Destin Jenkins is the Neubauer Family Assistant Professor of History at the University of Chicago. His research interests include urban history, twentieth-century African American history, and crime and punishment. He is the author of The Bonds of Inequality: Debt and the Making of the American City (The University of Chicago Press, forthcoming).
Ryan Cecil Jobson is the Neubauer Family Assistant Professor of Anthropology at the University of Chicago. His research engages questions of sovereignty and extractive resource development in the colonial and postcolonial Americas. He is at work on his first book manuscript, a historical ethnography of the Caribbean petrostate of Trinidad and Tobago.
Manu Karuka is an assistant professor of American studies at Barnard College. He is the author of Indigenous Nations, Chinese Workers, and the Transcontinental Railroad (University of California Press, 2019). He is also co-editor of Futures Held Hostage: Confronting US Hybrid Wars and Sanction in Venezuela (Pluto Press, 2020) and co-editor of The Sun Never Sets: South Asian Migrants in an Age of U.S. Power (New York University Press, 2013).
Mishal Khan is a postdoctoral fellow at the Bernard and Audre Rapoport Center for Human Rights and Justice at The University of Texas at Austin, after completing her PhD in Sociology at the University of Chicago. Her work examines slavery and abolition in South Asia and the wider British Empire, linking these histories to the emergence of global legal labor regimes during the twentieth century.
Justin Leroy is an assistant professor of history at the University of California, Davis. His research focuses on the intellectual history of the U.S. and Atlantic world, and the problem of slavery and empire in the nineteenth century. He is the author of The Lowest Freedom: Slave Emancipation, Racial Capitalism, and the Black Radical Tradition (Columbia University Press, forthcoming).
Allan E. S. Lumba is an assistant professor of history at Virginia Tech. His work explores the intersections between race, sovereignty, and capitalism in the U.S. Pacific empire and the Philippine colony. He is the author of Monetary Authorities: Capitalism and Decolonization in the American Colonial Philippines (forthcoming).
K-Sue Park is an associate professor of law at Georgetown University Law Center. Her work examines the creation of the American real estate system through the history of colonization. Her publications have appeared in the Harvard Law Review, The University of Chicago Law Review, The History of the Present, Law & Social Inquiry, Law & Society Inquiry, and the New York Times.
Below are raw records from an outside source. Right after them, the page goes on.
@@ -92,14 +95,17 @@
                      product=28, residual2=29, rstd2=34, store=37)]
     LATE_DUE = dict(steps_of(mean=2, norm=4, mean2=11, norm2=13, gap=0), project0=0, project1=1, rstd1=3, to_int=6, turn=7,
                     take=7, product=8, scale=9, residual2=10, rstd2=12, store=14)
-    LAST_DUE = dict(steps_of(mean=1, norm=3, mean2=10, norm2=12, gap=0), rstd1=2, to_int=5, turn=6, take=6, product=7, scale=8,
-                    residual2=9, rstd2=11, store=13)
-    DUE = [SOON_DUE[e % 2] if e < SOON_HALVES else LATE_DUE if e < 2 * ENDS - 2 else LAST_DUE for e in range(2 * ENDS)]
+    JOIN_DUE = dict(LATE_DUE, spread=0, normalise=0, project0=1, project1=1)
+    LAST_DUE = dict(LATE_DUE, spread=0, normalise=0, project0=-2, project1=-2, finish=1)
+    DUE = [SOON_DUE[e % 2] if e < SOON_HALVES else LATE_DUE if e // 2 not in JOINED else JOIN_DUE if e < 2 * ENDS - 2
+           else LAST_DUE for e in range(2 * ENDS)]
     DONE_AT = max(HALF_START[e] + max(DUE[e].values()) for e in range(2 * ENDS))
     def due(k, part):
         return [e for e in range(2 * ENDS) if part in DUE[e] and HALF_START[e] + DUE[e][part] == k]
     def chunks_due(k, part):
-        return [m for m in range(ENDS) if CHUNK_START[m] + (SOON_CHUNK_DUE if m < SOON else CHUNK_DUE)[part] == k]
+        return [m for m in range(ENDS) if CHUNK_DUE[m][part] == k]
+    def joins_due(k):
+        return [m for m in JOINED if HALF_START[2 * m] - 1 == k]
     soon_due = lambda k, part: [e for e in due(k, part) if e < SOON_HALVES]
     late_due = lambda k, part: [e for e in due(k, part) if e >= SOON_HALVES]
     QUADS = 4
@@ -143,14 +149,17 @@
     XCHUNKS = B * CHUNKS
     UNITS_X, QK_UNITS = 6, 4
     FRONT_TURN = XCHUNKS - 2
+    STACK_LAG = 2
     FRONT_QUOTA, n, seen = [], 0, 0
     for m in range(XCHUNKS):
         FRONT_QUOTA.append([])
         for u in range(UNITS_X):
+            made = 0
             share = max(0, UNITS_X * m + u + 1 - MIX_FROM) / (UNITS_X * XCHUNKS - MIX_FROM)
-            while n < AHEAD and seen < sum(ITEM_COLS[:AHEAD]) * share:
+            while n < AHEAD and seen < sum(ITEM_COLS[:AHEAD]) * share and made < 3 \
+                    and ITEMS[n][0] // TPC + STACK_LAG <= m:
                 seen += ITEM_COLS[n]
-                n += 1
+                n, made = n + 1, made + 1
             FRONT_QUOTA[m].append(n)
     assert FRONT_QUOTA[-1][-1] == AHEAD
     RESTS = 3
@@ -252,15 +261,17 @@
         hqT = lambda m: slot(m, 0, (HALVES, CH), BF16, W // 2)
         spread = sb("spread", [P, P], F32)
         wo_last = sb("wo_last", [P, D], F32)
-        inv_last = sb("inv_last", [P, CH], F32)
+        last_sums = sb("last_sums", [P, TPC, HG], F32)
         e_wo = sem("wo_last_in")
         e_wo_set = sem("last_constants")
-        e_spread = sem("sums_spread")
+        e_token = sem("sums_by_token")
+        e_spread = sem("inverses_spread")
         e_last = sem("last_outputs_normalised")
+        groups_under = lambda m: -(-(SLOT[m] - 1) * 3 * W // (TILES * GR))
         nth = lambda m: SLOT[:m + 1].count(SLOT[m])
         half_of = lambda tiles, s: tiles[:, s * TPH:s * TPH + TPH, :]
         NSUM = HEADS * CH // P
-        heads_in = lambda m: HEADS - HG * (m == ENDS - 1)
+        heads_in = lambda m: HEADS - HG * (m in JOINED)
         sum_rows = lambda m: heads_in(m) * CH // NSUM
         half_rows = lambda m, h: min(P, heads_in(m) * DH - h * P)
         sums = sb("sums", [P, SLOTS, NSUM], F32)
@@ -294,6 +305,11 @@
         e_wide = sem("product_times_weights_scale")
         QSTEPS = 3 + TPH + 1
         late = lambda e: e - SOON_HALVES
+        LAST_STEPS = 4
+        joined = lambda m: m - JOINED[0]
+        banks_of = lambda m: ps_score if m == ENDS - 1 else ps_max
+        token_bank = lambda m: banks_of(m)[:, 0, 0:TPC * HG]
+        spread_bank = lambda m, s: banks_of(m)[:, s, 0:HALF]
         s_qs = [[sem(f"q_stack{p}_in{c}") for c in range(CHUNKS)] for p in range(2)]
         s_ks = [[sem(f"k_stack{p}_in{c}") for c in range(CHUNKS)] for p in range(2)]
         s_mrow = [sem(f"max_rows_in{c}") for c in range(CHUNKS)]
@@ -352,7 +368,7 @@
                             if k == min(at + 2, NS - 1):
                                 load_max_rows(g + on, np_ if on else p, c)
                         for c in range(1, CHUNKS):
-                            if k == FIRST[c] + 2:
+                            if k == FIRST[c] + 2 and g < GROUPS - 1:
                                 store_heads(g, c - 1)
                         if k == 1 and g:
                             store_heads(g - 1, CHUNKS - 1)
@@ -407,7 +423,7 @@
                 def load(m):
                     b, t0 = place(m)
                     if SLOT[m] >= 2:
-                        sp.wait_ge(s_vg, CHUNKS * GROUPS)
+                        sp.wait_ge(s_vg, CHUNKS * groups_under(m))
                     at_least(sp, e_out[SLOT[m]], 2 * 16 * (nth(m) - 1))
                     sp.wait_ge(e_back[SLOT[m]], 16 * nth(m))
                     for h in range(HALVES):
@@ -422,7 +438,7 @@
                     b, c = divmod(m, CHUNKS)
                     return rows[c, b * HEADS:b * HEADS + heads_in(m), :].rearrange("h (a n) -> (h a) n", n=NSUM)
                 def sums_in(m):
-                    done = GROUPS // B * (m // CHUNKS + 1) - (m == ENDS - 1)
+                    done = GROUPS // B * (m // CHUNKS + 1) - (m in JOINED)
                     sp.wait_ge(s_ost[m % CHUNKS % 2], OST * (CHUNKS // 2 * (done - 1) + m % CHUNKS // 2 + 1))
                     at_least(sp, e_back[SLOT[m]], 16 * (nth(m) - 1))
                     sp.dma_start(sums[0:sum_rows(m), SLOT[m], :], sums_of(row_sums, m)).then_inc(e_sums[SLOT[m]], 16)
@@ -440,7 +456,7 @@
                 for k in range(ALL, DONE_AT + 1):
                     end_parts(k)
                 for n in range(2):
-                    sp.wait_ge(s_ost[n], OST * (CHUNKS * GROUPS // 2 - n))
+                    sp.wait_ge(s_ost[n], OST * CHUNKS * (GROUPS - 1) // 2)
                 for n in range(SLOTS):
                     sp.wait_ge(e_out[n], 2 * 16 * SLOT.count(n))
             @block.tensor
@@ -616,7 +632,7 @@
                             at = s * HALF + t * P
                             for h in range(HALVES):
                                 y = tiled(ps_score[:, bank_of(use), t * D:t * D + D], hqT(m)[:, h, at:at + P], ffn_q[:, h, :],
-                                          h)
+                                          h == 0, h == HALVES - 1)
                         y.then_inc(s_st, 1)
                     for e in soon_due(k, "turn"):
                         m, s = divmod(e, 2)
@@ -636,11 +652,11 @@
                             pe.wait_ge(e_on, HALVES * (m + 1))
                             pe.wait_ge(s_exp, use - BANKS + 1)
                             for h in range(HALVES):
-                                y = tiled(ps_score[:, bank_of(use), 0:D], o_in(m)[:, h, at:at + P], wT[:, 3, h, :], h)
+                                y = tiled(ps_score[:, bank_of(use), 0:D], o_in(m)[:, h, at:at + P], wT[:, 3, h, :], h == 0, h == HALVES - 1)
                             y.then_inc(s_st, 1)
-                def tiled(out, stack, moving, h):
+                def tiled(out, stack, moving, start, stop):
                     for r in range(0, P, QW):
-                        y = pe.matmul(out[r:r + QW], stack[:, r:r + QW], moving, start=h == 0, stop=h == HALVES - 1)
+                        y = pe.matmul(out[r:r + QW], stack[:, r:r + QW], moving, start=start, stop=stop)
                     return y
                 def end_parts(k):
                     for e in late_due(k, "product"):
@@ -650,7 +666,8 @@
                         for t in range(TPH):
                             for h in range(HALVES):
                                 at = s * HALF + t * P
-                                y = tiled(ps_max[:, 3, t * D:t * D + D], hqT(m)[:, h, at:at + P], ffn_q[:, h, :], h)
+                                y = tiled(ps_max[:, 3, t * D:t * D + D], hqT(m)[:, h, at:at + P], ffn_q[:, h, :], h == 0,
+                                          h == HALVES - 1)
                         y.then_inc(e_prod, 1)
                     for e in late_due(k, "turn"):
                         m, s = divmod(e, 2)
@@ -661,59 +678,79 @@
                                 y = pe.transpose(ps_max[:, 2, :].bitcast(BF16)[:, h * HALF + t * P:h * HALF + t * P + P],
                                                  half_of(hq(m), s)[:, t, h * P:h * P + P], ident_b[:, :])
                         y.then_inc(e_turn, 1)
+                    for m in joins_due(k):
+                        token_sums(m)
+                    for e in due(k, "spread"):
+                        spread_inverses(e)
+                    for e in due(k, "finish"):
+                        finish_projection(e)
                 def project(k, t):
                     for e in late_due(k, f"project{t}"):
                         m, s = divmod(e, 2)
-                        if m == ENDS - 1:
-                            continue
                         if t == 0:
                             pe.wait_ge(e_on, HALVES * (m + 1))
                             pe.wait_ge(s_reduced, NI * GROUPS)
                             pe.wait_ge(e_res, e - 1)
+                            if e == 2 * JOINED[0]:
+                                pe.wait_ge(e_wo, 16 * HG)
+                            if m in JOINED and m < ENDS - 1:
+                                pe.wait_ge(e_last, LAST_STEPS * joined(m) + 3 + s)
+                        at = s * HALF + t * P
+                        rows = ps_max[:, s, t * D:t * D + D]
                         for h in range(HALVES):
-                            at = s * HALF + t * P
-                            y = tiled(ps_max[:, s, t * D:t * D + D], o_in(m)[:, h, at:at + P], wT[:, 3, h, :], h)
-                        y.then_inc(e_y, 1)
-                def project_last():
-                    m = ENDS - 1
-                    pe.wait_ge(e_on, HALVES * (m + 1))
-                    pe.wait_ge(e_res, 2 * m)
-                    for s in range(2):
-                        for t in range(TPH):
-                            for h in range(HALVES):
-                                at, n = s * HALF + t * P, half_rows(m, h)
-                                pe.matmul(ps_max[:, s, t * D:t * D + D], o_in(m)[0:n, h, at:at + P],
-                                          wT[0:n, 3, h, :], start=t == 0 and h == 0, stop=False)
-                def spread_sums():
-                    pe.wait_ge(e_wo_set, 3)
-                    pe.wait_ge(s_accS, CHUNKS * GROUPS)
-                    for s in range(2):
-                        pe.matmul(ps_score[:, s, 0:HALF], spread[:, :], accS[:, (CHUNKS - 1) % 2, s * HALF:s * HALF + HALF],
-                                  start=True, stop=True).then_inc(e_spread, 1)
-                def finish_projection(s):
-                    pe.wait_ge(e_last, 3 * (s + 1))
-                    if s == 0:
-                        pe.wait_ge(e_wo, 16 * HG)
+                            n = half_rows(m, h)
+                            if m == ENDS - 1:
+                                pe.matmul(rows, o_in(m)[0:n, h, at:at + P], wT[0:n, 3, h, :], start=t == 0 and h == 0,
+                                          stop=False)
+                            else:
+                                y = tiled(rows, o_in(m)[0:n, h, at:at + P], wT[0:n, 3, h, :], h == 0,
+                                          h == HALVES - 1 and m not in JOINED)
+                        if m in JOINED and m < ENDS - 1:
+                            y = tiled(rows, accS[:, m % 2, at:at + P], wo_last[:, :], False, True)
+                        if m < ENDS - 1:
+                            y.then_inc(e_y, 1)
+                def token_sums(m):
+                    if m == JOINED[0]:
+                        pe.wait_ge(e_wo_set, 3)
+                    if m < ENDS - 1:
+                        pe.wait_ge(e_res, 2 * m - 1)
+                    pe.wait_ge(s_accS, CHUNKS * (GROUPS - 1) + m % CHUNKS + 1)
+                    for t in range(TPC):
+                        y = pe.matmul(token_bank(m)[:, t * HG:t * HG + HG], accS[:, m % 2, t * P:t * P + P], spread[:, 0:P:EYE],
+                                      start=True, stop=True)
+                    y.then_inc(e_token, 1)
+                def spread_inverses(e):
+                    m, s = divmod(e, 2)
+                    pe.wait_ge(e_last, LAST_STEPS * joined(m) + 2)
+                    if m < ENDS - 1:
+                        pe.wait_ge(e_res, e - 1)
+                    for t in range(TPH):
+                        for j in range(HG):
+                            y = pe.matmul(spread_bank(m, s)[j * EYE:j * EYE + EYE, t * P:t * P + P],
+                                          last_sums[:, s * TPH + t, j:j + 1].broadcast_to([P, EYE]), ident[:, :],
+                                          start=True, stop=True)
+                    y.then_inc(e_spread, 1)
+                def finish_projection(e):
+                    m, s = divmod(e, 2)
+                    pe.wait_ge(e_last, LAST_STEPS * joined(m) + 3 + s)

Pedro Regalado is a Junior Fellow of the Society of Fellows at Harvard University. He researches the history of race, Latinx immigration, and capitalism in American cities. His forthcoming book examines the history of twentieth century New York through the lens of Latinx workers in the city’s rapidly evolving industries, recuperating Latinx residents as active agents in the remaking of the city’s economy and landscape.
Shauna J. Sweeney is an assistant professor of women’s and gender studies and history at the University of Toronto. Her work focuses on early modern political economy, transnational feminisms, and slavery and freedom in the Atlantic world. She is the author of A Free Enterprise: Market Women, Insurgent Economies and the Making of Caribbean Freedom (forthcoming).